Мистер Шимерда совсем пал духом, потеряв друзей. Уходя на охоту, он часто наведывался в пустой бревенчатый дом русских и подолгу сидел там, погруженный в свои мысли. Этот дом служил ему прибежищем, пока морозы не заперли всех Шимердов в землянке. Мы же с Антонией забыть не могли про ту свадьбу. Тайну Павла мы не открыли никому, мы ревностно оберегали ее, как будто все события той далекой украинской ночи - и нападение волков, и принесенная им в жертву свадьба - случились только для того, чтобы у нас сладко замирало сердце от ужаса, когда мы об этом толковали. По вечерам, перед тем как заснуть, я часто представлял себе, что лечу в санях, запряженных тройкой лошадей, по неизвестному краю, похожему то ли на Небраску, то ли на Виргинию.
9
Первый снег выпал в начале декабря. Помню, какой вид открылся мне в то утро из окна нашей гостиной, когда я одевался за печкой: небо нависло, словно лист свинца, светлые кукурузные поля выцвели настолько, что стали совсем призрачными, маленький пруд под замерзшими ивами затянуло льдом. А надо всем кружились большие белые хлопья и, упав, исчезали в красной траве.
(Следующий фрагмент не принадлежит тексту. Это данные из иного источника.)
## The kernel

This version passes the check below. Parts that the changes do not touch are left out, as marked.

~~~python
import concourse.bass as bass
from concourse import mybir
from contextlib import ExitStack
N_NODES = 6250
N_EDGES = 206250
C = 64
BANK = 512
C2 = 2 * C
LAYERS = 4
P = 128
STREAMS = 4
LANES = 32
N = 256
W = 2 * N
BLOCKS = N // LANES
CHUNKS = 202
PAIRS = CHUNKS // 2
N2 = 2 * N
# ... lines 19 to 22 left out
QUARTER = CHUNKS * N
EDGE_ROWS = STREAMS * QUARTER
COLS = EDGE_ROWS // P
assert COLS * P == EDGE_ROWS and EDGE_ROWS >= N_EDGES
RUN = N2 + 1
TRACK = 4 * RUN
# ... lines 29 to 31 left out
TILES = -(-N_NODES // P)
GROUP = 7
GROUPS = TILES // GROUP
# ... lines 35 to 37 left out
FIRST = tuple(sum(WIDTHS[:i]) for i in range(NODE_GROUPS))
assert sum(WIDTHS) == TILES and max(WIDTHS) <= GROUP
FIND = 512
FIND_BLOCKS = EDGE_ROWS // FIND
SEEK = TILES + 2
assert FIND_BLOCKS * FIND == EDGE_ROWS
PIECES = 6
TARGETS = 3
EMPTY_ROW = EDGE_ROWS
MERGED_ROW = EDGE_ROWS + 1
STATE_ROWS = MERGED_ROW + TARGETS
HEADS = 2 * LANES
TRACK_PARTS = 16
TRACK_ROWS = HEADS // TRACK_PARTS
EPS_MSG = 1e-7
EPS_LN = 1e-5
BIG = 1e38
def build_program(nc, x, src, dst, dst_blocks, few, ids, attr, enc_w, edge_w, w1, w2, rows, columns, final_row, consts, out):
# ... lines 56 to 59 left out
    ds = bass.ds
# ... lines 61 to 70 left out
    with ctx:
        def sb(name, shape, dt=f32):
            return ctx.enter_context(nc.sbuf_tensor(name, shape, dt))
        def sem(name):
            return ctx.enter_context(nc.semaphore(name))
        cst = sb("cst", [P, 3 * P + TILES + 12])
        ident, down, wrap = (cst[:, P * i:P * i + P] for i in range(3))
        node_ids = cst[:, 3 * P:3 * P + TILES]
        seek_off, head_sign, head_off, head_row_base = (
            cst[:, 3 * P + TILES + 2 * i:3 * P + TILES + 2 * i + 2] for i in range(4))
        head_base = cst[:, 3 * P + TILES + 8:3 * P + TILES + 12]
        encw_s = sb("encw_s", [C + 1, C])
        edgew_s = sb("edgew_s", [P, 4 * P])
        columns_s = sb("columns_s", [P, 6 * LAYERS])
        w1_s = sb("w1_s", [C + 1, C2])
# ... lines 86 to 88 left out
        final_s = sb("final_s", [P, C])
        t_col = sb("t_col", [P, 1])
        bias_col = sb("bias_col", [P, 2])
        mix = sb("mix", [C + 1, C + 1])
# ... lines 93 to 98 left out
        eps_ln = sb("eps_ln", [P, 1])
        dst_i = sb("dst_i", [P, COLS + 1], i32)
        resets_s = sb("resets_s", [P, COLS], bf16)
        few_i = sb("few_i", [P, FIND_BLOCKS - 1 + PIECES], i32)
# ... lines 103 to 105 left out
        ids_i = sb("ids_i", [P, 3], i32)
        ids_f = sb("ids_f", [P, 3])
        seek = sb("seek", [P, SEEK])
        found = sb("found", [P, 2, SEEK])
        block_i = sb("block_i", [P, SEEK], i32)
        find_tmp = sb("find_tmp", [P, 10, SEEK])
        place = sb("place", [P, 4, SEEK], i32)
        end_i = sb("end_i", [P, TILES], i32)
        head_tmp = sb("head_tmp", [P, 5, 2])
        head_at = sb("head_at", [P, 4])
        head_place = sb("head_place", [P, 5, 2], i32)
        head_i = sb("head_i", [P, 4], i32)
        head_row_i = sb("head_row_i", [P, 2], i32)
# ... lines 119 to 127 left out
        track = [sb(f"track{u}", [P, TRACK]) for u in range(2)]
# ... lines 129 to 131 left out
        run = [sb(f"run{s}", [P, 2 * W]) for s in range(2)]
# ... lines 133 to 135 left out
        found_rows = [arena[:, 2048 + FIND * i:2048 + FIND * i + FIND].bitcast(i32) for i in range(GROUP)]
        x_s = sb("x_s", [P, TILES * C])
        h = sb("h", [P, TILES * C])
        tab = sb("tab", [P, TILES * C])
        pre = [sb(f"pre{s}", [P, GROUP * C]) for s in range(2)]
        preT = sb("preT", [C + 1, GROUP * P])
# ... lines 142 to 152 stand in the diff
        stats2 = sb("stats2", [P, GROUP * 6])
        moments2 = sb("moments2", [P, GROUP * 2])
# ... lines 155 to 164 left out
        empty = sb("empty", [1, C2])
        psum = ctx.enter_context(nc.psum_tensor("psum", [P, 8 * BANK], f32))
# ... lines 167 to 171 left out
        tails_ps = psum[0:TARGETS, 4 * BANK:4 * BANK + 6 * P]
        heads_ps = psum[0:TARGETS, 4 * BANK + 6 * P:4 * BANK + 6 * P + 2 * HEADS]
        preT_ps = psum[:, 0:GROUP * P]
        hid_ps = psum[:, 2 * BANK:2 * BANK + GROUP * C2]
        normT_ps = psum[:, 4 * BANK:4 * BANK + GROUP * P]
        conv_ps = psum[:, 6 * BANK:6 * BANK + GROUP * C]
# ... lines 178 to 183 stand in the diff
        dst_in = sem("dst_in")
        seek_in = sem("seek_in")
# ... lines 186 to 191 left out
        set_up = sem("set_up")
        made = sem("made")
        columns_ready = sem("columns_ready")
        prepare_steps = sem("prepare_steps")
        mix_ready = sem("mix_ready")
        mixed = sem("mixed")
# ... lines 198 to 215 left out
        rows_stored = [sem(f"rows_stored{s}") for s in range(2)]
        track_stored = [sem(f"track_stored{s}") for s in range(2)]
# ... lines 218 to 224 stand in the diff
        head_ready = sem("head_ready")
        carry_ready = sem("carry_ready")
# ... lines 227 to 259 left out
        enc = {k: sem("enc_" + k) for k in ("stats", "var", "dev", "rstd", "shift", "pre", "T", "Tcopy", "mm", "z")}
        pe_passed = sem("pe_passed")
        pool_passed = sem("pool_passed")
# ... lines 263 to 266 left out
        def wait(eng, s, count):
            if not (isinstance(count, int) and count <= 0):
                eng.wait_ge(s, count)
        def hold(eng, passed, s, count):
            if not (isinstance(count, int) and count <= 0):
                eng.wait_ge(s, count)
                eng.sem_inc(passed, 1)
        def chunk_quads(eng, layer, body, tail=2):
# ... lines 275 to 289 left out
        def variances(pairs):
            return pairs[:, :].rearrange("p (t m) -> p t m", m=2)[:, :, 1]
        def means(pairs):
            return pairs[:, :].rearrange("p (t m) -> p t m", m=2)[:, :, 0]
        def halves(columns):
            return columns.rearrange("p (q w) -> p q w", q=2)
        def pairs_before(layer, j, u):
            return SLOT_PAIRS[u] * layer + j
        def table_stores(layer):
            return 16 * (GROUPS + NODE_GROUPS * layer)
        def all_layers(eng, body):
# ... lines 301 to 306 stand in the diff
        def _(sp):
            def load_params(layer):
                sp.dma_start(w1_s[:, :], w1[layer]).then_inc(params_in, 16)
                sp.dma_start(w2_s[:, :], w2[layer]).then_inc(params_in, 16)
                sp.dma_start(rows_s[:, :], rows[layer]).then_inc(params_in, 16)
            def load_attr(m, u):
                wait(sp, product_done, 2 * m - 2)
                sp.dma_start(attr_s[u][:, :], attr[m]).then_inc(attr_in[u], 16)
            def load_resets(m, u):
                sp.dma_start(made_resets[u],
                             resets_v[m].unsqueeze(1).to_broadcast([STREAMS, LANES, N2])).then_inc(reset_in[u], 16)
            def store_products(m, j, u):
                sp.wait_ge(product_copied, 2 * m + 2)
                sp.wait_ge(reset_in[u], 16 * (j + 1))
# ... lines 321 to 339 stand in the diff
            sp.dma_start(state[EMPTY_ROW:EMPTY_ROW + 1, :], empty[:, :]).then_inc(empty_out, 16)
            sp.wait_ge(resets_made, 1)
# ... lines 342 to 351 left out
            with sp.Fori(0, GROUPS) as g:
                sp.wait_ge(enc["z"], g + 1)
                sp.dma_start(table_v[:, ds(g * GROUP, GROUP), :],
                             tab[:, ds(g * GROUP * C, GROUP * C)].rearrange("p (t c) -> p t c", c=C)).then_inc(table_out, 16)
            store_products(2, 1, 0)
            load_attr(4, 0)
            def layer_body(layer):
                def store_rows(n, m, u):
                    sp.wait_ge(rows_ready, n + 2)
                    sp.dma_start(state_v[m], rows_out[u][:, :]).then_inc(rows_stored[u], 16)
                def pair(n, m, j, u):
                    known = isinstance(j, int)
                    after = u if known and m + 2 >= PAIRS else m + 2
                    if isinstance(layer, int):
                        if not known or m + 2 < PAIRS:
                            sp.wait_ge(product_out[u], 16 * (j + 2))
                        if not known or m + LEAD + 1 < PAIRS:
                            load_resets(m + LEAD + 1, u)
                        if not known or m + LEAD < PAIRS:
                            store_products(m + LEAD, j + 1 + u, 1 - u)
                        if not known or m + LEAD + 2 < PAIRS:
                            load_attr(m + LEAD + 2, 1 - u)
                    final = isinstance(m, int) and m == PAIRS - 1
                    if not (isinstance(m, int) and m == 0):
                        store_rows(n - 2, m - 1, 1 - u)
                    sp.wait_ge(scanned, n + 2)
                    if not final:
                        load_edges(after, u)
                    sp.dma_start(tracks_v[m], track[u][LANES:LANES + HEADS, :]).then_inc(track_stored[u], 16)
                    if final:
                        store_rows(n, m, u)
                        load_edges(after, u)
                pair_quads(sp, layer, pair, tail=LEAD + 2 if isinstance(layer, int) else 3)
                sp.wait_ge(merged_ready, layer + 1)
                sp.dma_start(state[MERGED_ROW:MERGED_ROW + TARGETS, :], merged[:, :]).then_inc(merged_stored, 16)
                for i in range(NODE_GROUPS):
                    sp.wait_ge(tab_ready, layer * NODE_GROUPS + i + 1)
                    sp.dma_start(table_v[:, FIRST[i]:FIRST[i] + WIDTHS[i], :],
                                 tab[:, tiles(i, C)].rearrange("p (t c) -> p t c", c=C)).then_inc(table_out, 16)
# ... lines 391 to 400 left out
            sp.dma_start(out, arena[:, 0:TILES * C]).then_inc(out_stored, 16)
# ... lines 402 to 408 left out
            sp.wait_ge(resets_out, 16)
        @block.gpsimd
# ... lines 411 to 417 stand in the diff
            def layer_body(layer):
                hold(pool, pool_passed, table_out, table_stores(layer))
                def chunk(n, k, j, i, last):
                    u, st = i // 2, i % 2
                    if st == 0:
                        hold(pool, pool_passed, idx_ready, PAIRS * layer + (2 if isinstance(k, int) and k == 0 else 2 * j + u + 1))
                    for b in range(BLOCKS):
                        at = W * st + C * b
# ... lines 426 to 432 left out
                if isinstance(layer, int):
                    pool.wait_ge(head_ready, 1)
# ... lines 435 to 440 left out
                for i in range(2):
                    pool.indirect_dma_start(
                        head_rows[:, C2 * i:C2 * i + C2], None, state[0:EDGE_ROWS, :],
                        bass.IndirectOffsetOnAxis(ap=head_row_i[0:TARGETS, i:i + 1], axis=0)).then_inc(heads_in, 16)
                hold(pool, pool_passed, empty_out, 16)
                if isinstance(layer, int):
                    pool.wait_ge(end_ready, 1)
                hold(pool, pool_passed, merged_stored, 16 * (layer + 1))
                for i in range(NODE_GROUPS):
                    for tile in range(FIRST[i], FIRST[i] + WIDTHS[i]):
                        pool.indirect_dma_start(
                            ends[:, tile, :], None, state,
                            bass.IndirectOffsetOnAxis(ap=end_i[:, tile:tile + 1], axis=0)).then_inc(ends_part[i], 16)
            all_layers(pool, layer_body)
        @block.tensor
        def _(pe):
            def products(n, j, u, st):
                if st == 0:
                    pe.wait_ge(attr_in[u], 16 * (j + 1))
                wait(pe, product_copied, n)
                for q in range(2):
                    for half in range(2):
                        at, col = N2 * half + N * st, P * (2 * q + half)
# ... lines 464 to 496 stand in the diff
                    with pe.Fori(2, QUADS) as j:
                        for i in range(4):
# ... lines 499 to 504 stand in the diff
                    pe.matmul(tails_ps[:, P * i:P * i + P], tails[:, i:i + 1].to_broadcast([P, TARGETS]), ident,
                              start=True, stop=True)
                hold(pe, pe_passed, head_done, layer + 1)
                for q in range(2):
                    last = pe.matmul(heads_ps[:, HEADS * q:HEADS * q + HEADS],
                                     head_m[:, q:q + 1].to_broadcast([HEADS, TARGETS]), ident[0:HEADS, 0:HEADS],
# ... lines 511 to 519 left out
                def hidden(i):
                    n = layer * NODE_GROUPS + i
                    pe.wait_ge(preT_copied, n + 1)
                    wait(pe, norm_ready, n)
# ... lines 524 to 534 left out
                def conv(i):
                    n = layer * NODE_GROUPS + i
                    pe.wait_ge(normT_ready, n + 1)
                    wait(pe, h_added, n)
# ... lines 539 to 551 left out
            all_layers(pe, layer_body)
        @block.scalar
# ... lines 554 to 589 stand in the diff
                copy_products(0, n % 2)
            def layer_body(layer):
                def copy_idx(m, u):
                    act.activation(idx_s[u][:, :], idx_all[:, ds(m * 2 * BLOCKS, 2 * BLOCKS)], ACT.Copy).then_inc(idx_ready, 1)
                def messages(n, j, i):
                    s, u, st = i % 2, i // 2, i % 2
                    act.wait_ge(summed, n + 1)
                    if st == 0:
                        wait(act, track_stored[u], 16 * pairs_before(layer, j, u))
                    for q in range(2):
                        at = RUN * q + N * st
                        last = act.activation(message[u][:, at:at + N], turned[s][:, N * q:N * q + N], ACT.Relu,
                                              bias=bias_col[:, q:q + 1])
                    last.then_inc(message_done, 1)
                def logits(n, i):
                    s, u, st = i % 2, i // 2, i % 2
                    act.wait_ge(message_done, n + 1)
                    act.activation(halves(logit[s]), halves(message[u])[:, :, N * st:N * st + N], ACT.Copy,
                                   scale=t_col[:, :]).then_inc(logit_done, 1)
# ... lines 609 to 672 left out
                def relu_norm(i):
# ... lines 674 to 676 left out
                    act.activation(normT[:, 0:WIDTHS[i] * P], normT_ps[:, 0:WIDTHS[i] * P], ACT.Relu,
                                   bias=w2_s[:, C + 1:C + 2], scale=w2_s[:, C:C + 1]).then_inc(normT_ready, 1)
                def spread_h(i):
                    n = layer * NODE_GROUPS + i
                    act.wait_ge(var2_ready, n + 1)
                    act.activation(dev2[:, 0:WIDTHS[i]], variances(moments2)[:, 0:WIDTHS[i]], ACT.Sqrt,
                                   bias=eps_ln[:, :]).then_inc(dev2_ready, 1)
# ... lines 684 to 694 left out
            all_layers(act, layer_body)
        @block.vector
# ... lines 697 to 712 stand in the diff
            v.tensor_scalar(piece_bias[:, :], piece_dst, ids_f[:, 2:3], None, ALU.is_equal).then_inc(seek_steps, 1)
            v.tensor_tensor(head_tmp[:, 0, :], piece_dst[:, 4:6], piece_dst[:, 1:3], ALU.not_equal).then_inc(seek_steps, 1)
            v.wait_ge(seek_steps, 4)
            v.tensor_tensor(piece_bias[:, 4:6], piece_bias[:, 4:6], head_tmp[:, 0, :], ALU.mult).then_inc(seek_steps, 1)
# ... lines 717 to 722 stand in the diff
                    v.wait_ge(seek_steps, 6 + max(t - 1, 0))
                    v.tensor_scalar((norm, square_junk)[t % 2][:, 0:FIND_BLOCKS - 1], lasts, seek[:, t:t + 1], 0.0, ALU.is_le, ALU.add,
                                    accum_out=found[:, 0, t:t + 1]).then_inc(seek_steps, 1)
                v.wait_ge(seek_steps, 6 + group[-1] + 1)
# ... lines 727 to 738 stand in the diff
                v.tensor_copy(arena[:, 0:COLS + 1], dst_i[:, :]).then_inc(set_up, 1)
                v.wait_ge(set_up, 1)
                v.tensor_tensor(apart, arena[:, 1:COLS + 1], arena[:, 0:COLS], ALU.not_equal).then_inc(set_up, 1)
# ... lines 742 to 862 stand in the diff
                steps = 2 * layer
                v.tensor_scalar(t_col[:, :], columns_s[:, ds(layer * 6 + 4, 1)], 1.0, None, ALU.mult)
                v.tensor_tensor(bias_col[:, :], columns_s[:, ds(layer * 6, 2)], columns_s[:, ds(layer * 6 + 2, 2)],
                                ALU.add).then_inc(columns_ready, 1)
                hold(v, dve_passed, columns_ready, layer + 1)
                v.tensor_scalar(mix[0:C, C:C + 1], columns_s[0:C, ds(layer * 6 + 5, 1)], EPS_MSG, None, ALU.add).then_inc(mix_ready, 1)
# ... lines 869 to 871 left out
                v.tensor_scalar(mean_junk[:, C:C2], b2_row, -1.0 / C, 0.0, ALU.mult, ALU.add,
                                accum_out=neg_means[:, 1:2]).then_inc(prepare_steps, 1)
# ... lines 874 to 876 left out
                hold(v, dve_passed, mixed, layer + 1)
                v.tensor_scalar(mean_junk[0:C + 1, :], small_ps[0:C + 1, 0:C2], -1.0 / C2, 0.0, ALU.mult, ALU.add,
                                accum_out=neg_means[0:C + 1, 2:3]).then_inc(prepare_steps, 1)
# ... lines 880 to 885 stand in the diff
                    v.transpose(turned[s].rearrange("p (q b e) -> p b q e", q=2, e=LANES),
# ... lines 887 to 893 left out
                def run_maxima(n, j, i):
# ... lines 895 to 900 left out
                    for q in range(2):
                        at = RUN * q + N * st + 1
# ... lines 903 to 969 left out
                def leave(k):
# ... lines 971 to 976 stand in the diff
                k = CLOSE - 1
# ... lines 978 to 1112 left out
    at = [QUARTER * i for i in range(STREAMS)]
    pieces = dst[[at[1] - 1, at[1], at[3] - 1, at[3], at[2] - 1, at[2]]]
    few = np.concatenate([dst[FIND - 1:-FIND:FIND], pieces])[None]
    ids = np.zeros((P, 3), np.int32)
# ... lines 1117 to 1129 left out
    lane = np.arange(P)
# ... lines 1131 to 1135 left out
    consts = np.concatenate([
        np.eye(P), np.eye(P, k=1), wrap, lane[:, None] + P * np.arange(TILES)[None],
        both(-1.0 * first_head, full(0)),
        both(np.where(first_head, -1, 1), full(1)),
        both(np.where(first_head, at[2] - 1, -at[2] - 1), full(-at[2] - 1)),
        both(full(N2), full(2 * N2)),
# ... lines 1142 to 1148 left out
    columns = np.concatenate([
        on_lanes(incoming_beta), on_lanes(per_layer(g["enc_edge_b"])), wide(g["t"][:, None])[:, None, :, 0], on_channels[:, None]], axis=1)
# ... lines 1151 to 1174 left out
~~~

За прудом, на склоне, ведущем к кукурузному полю, виднелся едва заметный в траве большой круг - по нему когда-то скакали на лошадях индейцы. Джейк и Отто уверяли, что в центре круга индейцы привязывали к столбу пленных и пытали их, но дедушка считал, что индейцы устраивали на кругу скачки или просто объезжали лошадей. Под вечер, если смотреть на склон против солнца, круг всегда проступал в траве, а в то утро, припорошенный первым легким снегом, он вырисовывался удивительно четко словно мазки китайских белил на холсте. Ни разу прежде этот след прошлого не волновал меня так сильно, и я решил, что он предвещает хорошую зиму.
Как только снег слежался, я начал разъезжать по округе в неуклюжих санях, которые Отто Фукс смастерил мне, приладив полозья к большому ящику. У себя на родине Фукс учился у краснодеревщика и ловко управлялся с инструментами. Если б я не торопил его, сани получились бы еще лучше. В первый раз я поехал за почтой, а на другой день - к Шимердам, покатать в санях Антонию с Юлькой.
Стоял яркий морозный день. Я постелил в ящик солому, прикрыл ее бизоньей шкурой и закутал в старые одеяла два горячих кирпича. Добравшись до жилища Шимердов, я не пошел к землянке, а, сидя в санках внизу, в лощине, стал громко звать девочек. Антония и Юлька выбежали в маленьких кроличьих шапках, сшитых отцом. Они уже слышали от Амброша о моих санях и поняли, зачем я приехал. Обе плюхнулись рядом со мной, и мы помчались вперед, на север, по дороге, которая как раз оказалась расчищенной.